With Berry's share of that — about $76 million — he can afford to shop at his own pricey stores for the rest of his life, even if he doesn't get an employee discount.
Apparently Berry and his fellow stakeholders aren't the only ones feeling flush these days, however, as evidenced by the success of the Fresh Market IPO itself. The offering hit the market at a higher-than-expected $22 and quickly soared to more than $32 as investors and analysts likened the company's financial metrics to those of another fast-growing food retailer for the well-to-do: Whole Foods Market (click here for the story).
The success of those two companies in the economic downturn — both are among the industry's leaders in same-store sales growth this year — seems to signal renewed confidence in the economy among some consumers. Higher-end shoppers — the “haves” of 2010 — are also propelling luxury brands like Coach and Hermes, both of which also reported strong financial results in recent weeks.
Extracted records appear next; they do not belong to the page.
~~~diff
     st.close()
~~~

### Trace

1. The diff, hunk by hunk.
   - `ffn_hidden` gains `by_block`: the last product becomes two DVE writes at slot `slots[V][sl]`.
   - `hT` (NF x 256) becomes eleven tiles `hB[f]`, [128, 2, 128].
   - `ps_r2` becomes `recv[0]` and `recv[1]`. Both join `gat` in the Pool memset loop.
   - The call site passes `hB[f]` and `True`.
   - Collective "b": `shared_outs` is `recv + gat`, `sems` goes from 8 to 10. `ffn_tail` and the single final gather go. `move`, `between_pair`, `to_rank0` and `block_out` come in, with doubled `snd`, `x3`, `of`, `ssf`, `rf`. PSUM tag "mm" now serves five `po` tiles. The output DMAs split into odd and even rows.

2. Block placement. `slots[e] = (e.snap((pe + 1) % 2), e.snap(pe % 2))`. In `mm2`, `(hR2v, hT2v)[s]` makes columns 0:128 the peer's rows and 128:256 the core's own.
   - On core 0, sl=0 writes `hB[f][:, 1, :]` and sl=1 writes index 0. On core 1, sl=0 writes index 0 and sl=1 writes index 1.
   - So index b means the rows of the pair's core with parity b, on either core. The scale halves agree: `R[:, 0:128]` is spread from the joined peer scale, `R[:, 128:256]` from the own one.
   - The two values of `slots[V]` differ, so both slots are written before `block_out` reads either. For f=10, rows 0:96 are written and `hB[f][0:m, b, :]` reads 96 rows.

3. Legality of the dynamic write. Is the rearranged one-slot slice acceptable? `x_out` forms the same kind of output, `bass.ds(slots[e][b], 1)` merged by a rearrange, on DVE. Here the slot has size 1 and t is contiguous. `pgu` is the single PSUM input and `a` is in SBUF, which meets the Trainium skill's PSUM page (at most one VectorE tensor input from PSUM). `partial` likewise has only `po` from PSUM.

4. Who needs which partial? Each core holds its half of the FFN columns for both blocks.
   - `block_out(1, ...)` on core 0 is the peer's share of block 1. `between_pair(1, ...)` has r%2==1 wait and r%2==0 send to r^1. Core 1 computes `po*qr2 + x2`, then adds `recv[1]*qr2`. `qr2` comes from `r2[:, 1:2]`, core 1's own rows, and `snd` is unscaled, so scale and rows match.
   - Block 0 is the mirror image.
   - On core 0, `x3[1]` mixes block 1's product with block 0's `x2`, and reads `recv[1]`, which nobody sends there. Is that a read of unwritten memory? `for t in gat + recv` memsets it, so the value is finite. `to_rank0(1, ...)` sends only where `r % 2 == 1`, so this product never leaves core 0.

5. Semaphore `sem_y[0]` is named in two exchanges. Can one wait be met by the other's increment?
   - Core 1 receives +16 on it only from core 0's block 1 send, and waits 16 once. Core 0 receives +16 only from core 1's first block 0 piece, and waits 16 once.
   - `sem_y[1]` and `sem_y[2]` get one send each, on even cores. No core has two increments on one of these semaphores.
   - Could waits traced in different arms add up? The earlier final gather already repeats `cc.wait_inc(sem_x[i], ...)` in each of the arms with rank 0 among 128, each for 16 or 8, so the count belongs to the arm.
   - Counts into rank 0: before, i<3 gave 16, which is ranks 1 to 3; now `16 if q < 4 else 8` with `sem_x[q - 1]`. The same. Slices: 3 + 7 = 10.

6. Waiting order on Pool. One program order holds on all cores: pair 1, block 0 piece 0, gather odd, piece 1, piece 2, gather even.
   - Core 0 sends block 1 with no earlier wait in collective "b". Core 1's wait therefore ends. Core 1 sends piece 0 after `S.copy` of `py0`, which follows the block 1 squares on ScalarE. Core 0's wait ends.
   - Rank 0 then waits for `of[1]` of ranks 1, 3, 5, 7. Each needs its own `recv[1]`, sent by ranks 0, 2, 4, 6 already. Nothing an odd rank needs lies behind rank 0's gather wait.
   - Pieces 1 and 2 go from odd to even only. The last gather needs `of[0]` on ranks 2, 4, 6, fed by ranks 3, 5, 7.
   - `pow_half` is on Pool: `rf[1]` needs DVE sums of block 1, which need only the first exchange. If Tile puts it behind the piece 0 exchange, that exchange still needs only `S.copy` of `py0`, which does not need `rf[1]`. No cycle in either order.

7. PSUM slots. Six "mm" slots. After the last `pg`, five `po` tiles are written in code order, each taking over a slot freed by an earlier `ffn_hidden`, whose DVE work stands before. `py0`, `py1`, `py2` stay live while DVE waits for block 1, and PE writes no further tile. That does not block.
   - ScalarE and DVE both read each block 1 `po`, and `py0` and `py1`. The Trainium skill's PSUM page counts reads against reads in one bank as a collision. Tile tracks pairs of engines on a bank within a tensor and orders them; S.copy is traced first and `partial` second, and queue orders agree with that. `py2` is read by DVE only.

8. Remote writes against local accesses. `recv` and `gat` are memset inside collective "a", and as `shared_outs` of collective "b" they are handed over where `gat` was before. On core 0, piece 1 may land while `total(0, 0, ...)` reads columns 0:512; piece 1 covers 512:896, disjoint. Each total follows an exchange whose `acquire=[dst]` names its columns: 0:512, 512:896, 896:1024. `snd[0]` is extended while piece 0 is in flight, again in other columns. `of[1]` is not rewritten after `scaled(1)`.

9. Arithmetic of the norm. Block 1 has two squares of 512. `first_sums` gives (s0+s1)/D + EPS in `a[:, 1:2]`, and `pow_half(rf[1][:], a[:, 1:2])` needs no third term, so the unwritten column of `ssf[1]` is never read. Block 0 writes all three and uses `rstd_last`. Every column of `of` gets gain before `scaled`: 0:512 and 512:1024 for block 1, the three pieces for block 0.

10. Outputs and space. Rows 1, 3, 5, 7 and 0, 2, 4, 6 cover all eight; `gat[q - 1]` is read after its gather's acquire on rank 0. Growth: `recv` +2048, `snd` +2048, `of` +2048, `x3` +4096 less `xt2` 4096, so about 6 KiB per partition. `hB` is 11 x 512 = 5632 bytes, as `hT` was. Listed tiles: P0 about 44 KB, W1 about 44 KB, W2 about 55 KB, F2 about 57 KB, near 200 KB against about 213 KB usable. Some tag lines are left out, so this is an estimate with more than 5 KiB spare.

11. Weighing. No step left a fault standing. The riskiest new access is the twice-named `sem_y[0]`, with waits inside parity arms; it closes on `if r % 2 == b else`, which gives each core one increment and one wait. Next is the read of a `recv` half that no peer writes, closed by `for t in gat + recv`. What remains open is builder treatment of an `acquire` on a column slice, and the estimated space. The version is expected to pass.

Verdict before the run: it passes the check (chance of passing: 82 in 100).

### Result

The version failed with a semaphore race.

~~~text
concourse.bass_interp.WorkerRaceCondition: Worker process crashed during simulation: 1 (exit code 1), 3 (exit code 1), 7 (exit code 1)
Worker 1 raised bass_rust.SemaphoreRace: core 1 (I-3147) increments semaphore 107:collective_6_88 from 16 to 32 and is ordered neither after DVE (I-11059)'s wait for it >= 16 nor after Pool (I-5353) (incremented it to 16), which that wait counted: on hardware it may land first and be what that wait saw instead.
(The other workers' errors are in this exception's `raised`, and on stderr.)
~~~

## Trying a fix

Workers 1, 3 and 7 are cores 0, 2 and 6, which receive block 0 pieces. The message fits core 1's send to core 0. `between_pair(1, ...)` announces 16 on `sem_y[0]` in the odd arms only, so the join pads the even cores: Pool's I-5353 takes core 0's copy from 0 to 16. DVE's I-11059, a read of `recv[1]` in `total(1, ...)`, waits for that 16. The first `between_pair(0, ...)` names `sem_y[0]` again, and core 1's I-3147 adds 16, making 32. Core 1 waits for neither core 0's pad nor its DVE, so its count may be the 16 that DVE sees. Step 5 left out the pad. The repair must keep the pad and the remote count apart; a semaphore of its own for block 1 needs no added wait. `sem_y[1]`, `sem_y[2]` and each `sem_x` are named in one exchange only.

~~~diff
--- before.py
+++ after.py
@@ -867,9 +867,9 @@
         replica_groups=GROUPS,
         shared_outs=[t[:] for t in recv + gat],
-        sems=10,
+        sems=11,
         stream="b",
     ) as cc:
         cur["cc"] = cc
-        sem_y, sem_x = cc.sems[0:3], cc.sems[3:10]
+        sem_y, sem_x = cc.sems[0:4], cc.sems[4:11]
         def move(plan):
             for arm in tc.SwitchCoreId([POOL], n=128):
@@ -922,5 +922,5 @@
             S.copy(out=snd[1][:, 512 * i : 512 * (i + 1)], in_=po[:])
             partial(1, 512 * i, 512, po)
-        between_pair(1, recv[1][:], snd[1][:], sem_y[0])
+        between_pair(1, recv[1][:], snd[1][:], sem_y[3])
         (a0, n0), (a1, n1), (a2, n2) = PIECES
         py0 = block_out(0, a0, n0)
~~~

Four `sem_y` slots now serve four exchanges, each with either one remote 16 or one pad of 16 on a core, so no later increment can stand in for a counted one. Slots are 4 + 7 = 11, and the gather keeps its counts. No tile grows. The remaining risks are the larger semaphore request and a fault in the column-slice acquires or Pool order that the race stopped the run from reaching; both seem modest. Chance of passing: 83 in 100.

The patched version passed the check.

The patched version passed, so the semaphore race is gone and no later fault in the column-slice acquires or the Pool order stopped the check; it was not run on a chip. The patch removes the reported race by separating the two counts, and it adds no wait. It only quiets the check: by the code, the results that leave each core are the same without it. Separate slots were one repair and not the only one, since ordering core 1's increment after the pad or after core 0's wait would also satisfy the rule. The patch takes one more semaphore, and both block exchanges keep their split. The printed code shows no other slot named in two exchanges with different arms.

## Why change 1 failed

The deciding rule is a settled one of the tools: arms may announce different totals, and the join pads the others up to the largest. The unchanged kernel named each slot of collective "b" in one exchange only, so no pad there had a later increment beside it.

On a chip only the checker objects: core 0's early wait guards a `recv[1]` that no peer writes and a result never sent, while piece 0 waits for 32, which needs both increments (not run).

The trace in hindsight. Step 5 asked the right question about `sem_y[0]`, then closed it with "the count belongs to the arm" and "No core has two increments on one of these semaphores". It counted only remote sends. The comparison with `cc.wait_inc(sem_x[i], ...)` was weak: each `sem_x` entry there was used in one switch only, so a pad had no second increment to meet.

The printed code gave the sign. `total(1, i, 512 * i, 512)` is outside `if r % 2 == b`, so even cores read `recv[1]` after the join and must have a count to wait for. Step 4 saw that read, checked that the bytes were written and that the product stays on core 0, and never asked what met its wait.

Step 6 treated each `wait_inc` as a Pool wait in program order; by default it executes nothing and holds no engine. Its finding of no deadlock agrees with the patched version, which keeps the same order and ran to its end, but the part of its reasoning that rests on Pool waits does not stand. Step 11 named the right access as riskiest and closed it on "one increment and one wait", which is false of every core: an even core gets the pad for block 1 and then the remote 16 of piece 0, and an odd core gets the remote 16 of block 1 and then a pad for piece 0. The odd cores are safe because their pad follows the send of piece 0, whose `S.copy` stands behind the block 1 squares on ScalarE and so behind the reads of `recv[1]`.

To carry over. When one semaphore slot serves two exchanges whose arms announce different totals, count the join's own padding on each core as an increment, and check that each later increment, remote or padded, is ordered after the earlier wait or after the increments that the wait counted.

The question is whether such consumers are at the front of a slow-moving economic train that is reaching the light at the end of the tunnel, or, are they on a separate track from the “have-nots” still riding in the darkness of the third-class seats?
One stock analyst, who asked not to be identified, pointed out that the success of Fresh Market and other higher-end consumer brands is an indication that a bifurcation of consumer spending has returned, after the initial shock of the recession has dissipated among wealthier consumers.
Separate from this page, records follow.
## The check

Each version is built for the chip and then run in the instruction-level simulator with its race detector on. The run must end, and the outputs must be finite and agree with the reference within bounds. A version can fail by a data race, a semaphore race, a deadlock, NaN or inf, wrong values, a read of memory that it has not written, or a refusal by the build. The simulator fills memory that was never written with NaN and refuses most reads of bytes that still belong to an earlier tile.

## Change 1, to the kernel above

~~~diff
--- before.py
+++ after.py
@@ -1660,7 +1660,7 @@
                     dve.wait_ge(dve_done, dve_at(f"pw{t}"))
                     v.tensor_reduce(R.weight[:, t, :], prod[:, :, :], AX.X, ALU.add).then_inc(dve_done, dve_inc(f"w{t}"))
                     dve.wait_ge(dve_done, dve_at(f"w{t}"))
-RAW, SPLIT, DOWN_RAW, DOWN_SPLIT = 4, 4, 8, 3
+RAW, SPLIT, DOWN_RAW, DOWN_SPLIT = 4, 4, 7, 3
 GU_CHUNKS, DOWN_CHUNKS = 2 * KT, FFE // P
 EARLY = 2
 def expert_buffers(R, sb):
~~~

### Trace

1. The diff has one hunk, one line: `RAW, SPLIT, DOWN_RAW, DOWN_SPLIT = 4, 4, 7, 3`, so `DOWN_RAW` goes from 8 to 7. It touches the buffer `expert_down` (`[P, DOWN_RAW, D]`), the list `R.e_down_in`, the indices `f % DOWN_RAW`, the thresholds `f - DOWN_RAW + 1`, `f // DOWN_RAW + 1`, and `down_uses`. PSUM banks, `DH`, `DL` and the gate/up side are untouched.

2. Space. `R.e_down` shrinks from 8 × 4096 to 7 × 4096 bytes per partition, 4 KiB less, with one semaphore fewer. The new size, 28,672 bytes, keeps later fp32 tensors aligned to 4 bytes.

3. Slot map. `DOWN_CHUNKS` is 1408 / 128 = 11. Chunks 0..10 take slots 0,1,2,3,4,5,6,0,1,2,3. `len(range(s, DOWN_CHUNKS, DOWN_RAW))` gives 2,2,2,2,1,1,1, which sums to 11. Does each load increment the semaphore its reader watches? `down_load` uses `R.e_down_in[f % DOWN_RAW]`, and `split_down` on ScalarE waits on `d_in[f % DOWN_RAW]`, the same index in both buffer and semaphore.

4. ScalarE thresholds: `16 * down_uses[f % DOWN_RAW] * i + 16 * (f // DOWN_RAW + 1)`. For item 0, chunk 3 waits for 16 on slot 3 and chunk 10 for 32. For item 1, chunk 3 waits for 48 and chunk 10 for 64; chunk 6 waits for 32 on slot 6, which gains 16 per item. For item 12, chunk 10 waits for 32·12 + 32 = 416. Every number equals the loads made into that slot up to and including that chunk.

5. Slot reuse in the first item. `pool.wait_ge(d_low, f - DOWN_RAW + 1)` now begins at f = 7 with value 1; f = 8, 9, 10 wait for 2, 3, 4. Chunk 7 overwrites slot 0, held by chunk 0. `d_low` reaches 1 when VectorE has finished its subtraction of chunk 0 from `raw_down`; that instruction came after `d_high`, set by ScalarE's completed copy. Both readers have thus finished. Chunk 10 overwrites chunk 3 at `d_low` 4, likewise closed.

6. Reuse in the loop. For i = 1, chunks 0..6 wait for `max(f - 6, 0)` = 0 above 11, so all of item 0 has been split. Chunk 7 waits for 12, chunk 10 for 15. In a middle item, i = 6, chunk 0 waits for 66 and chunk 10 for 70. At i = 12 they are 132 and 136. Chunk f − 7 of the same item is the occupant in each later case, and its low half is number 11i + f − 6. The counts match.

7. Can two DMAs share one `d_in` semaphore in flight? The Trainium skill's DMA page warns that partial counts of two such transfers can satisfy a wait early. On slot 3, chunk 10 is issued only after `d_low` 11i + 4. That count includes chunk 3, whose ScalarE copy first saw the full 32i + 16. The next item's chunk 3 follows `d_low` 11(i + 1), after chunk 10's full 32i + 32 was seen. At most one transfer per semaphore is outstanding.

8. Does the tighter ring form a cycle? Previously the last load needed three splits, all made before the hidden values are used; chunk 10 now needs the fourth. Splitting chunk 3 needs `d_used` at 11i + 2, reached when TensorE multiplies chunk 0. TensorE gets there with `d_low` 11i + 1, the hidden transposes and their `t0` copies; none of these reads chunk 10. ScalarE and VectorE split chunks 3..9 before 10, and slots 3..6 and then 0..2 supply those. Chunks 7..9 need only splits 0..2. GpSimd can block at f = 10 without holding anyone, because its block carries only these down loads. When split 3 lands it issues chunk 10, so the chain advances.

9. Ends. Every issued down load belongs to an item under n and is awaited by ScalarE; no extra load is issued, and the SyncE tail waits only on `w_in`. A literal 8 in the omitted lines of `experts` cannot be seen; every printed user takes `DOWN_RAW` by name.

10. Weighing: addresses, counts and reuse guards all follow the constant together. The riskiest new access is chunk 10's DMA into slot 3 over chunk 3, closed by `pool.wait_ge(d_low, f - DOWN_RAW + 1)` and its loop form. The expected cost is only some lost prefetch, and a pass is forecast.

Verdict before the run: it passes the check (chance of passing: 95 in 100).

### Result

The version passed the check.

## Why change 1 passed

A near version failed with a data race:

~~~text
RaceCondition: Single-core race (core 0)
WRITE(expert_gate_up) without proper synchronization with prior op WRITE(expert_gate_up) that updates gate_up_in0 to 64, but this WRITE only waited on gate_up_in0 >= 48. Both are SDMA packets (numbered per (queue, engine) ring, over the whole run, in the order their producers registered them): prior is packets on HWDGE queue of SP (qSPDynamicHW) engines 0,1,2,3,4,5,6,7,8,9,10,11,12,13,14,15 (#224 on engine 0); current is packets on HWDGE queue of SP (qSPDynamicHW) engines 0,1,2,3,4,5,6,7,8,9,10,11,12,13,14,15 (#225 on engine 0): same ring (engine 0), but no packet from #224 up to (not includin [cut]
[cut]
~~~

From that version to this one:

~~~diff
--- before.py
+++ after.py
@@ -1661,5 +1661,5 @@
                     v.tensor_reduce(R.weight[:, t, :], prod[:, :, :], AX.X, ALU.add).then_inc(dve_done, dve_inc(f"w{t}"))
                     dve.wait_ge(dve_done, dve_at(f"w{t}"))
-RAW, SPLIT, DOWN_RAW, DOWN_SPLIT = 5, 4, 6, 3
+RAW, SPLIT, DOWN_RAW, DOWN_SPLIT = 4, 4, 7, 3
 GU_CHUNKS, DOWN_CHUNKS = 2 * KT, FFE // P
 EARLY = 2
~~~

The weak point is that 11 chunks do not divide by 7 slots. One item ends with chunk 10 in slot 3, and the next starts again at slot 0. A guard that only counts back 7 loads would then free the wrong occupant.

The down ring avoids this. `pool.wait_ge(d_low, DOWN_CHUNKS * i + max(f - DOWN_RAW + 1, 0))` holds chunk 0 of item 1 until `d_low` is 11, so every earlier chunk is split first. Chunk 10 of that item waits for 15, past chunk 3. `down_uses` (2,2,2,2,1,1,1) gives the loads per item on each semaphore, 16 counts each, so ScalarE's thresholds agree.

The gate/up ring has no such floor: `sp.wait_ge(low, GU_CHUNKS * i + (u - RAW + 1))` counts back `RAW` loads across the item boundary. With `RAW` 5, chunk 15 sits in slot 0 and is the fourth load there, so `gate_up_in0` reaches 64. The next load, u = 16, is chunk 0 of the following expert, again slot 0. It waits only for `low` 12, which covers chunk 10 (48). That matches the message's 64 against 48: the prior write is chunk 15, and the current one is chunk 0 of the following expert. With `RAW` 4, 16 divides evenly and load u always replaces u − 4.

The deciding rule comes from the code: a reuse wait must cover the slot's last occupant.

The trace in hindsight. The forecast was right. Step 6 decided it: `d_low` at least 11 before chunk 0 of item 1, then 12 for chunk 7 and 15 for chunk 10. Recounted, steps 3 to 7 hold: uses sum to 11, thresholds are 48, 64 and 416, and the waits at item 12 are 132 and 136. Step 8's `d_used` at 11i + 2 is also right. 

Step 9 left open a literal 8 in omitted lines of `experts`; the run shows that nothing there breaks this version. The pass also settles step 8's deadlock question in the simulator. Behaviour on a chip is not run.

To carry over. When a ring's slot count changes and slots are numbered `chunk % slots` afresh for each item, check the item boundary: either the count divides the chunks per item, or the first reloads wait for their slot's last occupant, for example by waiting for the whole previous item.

That's a boon for food retailers at the high end, but it promises to be an ongoing challenge for those in the middle. While traditional supermarket operators, with their broad range of shopper income groups, might see opportunities to pick up some extra sales of impulse and specialty items, they will likely still be best served by hewing to a strong price and value message.
Most shoppers will continue to be burdened by unemployment, underemployment and the prospects that these conditions will linger through next year. These people will perpetuate the deal-seeking behaviors that have driven their recent shopping patterns.
As reported in a story on Page 1 of this issue, even Food Lion — arguably one of the sharpest price leaders among traditional supermarket banners — has had to get even more aggressive to retain customers this year.
Interestingly, Food Lion operates in much of the same territory as Fresh Market, and both chains even have their headquarters in the same state, North Carolina.
The difference is that one is serving the consumers in the first-class seats, while the other is just trying to hang on to the shoppers who are somewhere further back in the tunnel.